(Records from a data collection)
•••

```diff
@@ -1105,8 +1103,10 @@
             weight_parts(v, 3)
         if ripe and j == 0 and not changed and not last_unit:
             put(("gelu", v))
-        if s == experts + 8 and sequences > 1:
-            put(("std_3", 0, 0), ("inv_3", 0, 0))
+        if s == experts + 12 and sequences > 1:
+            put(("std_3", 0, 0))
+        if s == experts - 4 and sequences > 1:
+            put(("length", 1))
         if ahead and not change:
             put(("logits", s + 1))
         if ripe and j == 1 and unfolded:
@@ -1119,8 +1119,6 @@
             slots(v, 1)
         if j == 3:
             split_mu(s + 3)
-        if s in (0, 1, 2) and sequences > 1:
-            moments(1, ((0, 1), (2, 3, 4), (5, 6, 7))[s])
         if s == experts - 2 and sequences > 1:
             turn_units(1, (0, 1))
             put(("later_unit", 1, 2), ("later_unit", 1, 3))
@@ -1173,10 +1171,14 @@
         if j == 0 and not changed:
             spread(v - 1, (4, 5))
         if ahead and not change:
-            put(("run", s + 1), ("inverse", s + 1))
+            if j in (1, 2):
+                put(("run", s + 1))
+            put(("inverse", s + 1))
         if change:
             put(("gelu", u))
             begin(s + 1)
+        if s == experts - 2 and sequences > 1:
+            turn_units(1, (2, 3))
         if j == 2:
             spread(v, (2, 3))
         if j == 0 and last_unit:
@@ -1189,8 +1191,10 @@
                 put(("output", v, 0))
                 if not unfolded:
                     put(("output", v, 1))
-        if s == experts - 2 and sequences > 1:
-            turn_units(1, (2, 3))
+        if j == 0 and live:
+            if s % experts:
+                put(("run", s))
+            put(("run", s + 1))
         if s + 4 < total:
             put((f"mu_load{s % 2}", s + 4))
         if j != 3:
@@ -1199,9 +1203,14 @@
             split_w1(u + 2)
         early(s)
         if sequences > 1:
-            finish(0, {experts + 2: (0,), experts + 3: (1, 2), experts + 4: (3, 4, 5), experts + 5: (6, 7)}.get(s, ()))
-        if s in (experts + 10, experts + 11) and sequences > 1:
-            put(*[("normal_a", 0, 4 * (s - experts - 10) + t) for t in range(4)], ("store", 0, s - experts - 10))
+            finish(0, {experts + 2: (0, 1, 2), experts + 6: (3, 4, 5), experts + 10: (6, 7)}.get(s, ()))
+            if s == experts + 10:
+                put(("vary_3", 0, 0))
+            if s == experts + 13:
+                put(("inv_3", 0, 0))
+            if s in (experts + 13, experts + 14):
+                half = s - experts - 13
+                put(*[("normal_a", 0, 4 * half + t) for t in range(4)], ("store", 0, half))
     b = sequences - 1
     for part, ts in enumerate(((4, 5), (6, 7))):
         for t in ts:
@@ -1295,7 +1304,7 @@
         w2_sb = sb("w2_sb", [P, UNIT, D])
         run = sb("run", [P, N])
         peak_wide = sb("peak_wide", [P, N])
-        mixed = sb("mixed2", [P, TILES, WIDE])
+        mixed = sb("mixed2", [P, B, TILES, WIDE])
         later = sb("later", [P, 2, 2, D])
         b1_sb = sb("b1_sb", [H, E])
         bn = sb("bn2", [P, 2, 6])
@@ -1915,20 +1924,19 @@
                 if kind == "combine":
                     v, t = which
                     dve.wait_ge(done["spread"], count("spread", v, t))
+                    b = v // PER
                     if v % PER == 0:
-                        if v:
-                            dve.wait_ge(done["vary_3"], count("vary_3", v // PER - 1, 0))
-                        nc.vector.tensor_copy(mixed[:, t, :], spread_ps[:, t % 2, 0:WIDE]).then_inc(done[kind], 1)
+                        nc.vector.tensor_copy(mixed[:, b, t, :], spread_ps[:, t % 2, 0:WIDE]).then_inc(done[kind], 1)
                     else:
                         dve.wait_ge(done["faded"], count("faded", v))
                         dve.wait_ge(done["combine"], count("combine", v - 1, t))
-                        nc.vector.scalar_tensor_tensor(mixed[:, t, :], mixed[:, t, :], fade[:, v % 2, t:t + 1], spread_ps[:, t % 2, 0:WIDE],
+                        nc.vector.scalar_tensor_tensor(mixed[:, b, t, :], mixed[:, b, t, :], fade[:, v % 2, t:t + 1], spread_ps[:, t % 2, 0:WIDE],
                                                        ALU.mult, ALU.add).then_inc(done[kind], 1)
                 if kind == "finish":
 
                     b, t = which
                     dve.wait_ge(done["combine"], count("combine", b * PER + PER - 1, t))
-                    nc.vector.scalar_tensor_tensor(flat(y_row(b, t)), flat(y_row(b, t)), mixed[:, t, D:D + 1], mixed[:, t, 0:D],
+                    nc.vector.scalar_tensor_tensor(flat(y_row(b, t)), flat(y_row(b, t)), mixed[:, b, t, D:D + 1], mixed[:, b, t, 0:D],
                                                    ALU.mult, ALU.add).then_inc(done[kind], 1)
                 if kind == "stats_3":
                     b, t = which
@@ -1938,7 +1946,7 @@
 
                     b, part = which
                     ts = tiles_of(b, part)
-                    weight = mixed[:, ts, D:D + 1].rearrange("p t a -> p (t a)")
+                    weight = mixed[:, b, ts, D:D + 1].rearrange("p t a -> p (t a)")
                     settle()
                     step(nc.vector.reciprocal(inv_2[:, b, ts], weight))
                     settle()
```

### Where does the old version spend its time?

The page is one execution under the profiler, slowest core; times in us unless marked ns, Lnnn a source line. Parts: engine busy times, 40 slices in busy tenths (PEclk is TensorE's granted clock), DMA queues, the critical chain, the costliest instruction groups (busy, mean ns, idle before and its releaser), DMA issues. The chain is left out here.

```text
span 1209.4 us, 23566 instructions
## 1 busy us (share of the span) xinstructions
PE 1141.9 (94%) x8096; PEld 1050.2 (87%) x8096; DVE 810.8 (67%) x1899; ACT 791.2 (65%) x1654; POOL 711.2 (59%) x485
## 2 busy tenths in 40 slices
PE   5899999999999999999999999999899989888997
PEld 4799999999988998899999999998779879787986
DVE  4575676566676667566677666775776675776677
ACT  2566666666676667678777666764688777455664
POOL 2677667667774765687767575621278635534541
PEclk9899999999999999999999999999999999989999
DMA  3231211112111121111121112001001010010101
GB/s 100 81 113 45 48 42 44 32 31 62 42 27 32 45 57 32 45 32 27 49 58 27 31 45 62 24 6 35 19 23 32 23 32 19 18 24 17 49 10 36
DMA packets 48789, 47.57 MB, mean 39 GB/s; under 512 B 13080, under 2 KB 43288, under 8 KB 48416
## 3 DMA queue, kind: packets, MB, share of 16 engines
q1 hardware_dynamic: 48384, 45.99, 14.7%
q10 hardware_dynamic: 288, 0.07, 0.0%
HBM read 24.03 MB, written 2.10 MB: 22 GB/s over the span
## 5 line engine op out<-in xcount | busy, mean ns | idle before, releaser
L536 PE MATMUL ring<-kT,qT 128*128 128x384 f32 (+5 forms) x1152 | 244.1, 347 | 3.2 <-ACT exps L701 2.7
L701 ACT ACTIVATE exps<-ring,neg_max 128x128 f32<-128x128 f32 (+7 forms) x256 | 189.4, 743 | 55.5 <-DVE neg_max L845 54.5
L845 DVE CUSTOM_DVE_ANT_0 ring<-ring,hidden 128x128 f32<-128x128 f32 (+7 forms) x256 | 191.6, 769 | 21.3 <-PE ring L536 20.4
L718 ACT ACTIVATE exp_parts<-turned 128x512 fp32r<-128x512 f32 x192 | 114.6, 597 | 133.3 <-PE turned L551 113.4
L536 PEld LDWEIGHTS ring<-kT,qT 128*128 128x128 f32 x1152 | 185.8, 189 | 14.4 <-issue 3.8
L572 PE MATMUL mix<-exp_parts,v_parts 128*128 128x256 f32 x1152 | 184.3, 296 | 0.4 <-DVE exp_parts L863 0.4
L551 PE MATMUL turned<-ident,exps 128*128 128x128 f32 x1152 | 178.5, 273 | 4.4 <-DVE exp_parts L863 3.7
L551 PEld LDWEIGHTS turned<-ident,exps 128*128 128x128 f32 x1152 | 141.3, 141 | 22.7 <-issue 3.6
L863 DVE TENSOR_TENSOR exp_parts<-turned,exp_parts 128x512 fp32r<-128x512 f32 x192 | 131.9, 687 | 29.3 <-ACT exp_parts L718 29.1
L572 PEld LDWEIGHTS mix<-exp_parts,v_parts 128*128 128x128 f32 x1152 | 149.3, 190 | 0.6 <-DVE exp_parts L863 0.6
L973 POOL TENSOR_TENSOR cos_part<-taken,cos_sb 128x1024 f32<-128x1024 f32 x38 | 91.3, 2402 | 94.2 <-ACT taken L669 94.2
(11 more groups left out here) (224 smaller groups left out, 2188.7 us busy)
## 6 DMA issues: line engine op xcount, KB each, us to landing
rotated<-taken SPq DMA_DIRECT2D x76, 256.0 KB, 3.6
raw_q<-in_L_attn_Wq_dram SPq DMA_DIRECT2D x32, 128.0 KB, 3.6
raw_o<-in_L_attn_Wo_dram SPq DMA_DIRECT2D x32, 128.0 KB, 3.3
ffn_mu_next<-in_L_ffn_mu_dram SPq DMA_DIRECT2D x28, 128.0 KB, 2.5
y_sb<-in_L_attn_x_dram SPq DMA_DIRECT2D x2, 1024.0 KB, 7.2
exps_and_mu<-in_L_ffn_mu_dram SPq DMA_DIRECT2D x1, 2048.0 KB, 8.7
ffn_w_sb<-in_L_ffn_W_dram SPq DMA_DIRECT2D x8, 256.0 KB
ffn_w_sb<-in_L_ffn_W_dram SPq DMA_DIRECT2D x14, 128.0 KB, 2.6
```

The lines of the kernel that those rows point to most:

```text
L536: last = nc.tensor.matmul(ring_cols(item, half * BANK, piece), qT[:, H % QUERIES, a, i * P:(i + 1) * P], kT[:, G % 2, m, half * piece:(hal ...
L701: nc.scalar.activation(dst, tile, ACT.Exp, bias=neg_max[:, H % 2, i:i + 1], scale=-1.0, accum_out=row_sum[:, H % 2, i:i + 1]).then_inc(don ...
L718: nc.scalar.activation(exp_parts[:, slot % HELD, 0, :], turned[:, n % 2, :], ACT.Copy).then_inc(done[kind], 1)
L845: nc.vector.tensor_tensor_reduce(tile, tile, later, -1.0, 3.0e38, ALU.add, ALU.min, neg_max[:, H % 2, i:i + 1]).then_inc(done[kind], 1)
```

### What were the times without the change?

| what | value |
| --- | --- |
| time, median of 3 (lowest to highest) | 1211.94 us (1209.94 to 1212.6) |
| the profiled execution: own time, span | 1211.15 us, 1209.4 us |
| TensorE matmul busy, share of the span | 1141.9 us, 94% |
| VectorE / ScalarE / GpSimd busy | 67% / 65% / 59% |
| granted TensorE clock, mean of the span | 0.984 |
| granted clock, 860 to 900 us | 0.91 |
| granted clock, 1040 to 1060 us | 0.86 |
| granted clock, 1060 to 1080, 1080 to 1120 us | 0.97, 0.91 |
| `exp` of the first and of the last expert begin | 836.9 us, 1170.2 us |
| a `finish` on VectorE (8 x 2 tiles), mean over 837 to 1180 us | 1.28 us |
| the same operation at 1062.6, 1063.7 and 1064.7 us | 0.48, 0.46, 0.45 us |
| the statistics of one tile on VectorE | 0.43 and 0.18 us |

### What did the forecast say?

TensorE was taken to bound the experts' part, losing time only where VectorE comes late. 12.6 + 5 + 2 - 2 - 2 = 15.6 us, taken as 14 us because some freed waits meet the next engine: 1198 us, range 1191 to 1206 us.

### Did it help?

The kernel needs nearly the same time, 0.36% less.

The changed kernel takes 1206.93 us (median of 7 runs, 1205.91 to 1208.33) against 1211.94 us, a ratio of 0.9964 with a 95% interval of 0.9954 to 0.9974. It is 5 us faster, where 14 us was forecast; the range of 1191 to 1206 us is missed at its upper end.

•••

Work instructions: Look through the entries, and return every line that the word "kind" appears in.

Solution for this problem:
                 if kind == "combine":
-                        nc.vector.tensor_copy(mixed[:, t, :], spread_ps[:, t % 2, 0:WIDE]).then_inc(done[kind], 1)
+                        nc.vector.tensor_copy(mixed[:, b, t, :], spread_ps[:, t % 2, 0:WIDE]).then_inc(done[kind], 1)
                                                        ALU.mult, ALU.add).then_inc(done[kind], 1)
                 if kind == "finish":
                                                    ALU.mult, ALU.add).then_inc(done[kind], 1)
                 if kind == "stats_3":
## 3 DMA queue, kind: packets, MB, share of 16 engines
L718: nc.scalar.activation(exp_parts[:, slot % HELD, 0, :], turned[:, n % 2, :], ACT.Copy).then_inc(done[kind], 1)
L845: nc.vector.tensor_tensor_reduce(tile, tile, later, -1.0, 3.0e38, ALU.add, ALU.min, neg_max[:, H % 2, i:i + 1]).then_inc(done[kind], 1)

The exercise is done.